Следовательно, ирония расценивается Аристотелем и как средство воздействия благородного человека на окружающих, и как результат вдохновения поэта и оратора: ее можно выражать, наряду с прямой речью, когда положительное утверждение не заменяется отрицательным, а отрицательное не заменяется положительным.

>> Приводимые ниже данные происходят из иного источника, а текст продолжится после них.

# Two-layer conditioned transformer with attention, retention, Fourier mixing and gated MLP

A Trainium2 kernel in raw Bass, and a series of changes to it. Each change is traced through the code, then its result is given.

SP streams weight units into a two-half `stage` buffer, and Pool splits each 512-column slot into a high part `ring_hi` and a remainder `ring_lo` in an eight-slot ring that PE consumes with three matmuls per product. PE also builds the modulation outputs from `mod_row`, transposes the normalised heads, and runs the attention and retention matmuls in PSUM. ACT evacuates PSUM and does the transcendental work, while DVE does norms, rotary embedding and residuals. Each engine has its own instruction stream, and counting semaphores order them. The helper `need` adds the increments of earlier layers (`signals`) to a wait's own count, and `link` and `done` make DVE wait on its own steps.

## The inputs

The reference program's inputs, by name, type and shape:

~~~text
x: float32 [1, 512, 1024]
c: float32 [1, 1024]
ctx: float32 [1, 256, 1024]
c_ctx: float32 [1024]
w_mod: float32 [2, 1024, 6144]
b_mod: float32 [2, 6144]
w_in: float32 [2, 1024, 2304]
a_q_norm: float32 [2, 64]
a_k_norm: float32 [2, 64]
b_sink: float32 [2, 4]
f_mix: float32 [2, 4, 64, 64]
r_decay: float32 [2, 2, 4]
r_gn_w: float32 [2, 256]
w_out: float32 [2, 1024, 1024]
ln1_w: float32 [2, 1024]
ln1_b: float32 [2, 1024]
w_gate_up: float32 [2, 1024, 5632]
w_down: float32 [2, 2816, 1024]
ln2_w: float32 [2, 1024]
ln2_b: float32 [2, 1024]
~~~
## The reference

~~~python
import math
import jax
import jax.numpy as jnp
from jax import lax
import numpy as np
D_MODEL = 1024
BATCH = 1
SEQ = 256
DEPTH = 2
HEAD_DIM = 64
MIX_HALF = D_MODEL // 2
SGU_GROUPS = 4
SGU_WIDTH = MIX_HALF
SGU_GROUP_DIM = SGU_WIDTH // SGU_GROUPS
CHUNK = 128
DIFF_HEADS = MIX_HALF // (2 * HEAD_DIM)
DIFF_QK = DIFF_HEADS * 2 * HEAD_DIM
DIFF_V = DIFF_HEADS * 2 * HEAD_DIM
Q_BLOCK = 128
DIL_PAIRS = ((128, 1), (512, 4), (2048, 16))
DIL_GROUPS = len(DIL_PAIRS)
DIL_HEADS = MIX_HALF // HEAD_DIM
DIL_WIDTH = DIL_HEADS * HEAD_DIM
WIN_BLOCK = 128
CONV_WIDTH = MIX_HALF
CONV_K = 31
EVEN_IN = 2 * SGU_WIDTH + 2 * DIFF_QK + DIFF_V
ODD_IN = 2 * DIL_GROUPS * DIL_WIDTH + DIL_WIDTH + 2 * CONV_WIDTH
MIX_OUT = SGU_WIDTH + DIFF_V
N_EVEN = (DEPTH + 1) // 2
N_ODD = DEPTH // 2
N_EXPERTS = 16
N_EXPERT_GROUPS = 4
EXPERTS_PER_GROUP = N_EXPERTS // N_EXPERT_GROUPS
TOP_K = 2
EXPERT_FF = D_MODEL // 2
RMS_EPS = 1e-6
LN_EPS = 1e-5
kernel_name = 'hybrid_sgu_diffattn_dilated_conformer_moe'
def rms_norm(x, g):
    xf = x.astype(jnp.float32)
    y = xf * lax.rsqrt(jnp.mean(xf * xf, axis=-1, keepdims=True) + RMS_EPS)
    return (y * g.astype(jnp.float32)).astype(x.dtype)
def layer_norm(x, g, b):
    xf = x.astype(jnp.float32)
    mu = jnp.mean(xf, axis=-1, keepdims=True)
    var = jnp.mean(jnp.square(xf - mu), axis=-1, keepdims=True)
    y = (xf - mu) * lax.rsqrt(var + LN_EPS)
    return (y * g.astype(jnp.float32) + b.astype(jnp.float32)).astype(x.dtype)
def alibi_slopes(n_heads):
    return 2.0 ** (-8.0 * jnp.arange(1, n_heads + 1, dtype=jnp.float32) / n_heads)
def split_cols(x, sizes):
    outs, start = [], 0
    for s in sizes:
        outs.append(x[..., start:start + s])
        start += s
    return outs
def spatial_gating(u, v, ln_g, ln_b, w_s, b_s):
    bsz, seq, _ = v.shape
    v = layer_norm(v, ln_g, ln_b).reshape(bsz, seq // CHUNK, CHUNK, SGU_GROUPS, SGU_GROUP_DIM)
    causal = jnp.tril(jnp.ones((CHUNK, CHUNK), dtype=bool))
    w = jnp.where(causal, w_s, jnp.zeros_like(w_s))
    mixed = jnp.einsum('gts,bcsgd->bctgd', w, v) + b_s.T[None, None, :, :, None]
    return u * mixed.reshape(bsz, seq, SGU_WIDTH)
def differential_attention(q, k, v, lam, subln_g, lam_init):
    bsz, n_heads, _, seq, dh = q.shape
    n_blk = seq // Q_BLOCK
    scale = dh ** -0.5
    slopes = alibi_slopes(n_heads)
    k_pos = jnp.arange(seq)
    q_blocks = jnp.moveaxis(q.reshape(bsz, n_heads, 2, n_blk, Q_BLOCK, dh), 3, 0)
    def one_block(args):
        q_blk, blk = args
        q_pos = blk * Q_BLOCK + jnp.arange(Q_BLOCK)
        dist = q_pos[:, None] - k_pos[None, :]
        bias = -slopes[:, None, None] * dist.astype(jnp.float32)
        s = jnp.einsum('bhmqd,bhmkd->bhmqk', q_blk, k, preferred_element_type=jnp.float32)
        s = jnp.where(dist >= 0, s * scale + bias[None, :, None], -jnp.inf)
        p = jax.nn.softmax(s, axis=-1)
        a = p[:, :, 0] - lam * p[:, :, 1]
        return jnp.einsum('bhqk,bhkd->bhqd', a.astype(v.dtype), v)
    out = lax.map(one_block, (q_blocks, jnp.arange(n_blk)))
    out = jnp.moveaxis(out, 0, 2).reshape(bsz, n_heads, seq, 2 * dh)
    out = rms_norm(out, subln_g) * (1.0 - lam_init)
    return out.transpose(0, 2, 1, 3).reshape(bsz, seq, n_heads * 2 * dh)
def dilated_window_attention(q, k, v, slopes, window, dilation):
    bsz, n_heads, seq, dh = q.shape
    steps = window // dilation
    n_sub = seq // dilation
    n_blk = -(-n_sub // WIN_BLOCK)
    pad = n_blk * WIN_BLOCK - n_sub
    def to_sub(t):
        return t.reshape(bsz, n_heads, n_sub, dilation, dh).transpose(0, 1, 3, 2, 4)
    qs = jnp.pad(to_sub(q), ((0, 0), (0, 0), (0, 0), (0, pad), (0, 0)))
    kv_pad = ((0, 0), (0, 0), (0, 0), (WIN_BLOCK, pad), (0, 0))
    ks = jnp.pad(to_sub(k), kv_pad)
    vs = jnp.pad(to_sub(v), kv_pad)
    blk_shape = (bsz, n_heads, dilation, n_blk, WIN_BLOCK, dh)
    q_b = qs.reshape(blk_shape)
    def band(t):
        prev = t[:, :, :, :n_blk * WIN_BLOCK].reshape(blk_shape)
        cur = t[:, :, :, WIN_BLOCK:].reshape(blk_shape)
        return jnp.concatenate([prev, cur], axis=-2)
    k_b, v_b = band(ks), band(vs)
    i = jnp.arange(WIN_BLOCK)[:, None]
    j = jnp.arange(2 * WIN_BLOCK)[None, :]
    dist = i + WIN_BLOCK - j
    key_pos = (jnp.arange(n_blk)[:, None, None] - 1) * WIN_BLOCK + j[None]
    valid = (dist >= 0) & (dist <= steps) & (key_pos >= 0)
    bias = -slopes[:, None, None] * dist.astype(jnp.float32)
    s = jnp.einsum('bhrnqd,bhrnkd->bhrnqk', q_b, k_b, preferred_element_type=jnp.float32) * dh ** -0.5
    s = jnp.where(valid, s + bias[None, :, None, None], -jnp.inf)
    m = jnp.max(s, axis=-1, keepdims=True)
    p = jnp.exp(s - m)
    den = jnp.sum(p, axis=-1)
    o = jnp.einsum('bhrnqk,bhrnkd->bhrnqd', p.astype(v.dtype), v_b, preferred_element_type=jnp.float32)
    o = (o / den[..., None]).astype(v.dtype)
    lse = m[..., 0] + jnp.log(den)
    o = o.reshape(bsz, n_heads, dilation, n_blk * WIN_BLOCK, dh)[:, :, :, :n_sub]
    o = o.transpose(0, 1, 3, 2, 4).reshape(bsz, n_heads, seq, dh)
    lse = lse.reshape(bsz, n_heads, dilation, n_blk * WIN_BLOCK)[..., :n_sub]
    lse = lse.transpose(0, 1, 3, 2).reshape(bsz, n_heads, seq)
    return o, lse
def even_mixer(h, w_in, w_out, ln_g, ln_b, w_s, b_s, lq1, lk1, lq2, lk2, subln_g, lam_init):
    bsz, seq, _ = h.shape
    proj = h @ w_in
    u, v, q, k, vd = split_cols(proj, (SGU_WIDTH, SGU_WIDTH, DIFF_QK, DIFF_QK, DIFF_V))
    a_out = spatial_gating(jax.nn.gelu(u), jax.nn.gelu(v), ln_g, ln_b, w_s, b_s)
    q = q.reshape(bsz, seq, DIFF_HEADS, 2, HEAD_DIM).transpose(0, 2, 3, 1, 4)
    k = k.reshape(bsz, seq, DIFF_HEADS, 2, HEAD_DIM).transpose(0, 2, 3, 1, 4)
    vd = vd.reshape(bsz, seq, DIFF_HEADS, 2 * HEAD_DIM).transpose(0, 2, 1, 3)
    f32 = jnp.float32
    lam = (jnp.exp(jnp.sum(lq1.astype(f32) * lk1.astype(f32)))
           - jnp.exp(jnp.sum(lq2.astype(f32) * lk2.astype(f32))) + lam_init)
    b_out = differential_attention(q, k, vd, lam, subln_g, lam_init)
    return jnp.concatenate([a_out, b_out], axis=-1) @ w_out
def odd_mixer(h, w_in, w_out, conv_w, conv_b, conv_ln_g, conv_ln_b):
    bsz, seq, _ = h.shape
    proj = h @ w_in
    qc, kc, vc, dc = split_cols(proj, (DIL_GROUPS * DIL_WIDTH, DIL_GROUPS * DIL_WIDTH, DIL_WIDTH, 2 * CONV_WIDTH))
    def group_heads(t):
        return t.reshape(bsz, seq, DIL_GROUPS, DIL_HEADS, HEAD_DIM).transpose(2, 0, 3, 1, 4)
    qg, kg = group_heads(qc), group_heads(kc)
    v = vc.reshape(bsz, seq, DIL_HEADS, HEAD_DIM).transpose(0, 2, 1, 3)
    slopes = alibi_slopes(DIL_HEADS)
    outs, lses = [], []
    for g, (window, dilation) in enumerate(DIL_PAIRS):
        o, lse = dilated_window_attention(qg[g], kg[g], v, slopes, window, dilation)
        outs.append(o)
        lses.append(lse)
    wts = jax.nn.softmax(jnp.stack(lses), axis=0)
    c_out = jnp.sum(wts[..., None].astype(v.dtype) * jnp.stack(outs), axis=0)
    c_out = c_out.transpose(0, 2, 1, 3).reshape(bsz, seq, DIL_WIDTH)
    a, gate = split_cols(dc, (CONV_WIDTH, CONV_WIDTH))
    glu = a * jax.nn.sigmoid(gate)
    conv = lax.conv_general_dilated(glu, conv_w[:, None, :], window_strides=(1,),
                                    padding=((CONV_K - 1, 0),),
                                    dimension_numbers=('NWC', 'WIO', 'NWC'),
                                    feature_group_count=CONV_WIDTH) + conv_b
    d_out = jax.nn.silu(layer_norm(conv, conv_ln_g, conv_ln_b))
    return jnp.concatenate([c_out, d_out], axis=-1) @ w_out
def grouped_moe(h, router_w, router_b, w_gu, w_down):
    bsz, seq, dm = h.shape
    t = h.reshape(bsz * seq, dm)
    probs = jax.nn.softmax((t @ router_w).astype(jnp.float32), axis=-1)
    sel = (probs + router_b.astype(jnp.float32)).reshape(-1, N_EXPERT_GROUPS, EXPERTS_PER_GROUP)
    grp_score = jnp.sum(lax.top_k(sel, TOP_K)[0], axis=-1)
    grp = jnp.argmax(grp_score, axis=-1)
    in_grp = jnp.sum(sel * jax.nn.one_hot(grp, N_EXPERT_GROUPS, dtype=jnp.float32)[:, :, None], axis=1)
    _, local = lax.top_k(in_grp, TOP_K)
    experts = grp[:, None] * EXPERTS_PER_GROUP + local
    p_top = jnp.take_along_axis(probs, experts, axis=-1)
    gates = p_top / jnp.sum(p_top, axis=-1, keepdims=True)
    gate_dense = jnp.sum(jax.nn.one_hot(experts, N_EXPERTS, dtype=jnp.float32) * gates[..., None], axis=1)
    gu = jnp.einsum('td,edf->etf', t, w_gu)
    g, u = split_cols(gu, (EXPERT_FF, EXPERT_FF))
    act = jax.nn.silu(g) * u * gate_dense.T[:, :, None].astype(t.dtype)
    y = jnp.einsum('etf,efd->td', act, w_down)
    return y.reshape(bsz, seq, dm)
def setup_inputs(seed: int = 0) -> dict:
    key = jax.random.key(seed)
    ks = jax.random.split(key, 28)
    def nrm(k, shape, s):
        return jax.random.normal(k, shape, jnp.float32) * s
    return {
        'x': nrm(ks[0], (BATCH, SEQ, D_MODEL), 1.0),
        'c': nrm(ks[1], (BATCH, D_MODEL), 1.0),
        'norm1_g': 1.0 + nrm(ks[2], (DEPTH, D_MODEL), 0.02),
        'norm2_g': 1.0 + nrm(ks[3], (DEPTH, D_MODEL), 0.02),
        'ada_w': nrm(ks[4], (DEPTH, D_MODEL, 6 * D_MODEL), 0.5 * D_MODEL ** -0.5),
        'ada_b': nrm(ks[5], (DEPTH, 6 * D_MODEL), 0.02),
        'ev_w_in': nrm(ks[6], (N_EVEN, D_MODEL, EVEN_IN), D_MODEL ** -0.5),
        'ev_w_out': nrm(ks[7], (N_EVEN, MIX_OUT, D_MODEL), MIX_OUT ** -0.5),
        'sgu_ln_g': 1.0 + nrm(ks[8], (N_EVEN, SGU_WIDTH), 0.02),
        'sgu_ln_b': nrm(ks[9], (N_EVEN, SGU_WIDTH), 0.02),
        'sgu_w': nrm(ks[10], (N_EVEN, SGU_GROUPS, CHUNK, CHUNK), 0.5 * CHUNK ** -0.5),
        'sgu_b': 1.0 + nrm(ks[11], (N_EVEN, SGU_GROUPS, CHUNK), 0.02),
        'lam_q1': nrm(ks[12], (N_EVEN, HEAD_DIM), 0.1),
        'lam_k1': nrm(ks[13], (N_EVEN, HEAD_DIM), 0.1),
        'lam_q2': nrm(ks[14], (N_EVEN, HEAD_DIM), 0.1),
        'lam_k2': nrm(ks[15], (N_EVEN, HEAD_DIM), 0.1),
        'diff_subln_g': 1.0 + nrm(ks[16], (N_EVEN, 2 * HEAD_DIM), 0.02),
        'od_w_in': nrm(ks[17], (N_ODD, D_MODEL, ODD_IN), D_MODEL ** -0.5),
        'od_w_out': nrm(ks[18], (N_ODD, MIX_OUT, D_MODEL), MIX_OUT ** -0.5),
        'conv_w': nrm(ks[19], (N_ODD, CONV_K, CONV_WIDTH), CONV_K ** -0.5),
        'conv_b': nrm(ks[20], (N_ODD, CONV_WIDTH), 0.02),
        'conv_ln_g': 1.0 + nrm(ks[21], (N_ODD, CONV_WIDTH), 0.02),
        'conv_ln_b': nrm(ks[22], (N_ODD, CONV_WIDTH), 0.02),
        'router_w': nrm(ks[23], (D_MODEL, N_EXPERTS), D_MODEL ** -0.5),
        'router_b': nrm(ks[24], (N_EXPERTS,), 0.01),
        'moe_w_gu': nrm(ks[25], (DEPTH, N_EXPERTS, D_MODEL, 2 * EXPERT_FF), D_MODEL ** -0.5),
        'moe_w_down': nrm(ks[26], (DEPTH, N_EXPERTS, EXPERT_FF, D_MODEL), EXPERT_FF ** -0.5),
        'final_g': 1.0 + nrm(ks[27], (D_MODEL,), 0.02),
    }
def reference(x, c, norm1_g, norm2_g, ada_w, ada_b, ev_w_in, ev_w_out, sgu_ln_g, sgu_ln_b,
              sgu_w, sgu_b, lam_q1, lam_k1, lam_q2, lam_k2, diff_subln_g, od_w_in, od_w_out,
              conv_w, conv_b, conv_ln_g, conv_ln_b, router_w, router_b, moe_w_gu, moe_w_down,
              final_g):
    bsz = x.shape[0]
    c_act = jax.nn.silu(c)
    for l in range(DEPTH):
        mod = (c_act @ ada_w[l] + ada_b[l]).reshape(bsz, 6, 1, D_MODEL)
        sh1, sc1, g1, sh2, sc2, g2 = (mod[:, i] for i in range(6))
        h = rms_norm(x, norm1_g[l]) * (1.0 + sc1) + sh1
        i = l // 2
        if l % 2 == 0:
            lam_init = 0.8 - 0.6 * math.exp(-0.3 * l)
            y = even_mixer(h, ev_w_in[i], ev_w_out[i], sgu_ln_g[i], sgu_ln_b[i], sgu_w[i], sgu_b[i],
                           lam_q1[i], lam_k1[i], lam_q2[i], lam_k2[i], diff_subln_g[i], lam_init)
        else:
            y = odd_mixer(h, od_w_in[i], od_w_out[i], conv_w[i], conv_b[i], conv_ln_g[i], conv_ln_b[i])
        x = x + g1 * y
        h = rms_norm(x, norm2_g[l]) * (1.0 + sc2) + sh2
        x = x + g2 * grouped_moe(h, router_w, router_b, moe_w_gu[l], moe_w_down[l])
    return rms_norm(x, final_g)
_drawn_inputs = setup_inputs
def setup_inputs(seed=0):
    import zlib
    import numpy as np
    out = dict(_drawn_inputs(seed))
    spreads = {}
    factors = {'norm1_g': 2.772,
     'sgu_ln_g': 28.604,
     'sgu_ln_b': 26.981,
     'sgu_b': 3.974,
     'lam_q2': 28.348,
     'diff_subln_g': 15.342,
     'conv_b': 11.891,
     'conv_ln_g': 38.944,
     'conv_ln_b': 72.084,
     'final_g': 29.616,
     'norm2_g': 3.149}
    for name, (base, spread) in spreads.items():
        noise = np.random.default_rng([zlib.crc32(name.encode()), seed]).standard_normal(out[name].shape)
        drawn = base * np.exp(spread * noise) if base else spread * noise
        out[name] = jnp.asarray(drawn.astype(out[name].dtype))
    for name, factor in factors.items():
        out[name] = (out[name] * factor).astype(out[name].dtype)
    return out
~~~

Таким образом, если у Сократа и Платона ирония есть тонкая насмешка, преследующая под видом самоунижения высокие цели, то у Аристотеля к такому пониманию иронии присоединяется подчеркивание ее противоположности хвастовству, приятной тонкости мысли и обращения, бескорыстия ее смыслового заострения и связь с величавой, свободной и благородной личностью человека.
4. После Аристотеля
а) Промежуточное толкование иронии между вульгарным и платоново-аристотелевским содержится в тех высказываниях, где выдвигается ее бездеятельность, медлительность. Тут еще нет указания на мудрость или "величие души", на отсутствие хитрости; но в данном значении это уже не плутовство, не активный обман. Такими ирониками называли стариков, умудренных годами и медлительных ввиду ощущаемой ими ненадежности жизни; они "ни за что вполне не ручаются, а если и верят, то в меньшей степени, чем надо", они при этом только предполагают, но не "знают" и в спорах всегда прибавляют: "пожалуй", "может быть", обо всем говоря [именно] так и ни о чем решительно" (Arist. Rhet. II 11). Нечто вроде такой иронии имеет в виду Демосфен, упрекающий своих граждан в оппортунизме и в непротивлении Филиппу: "Удобные моменты в делах не ждут нашей медлительности и иронии" (Phil. I 37). Надо, чтобы каждый, "отбросивший всякую иронию, был готов действовать" (Phil. I 7). Здесь слово "ирония" надо понимать как "оговорку".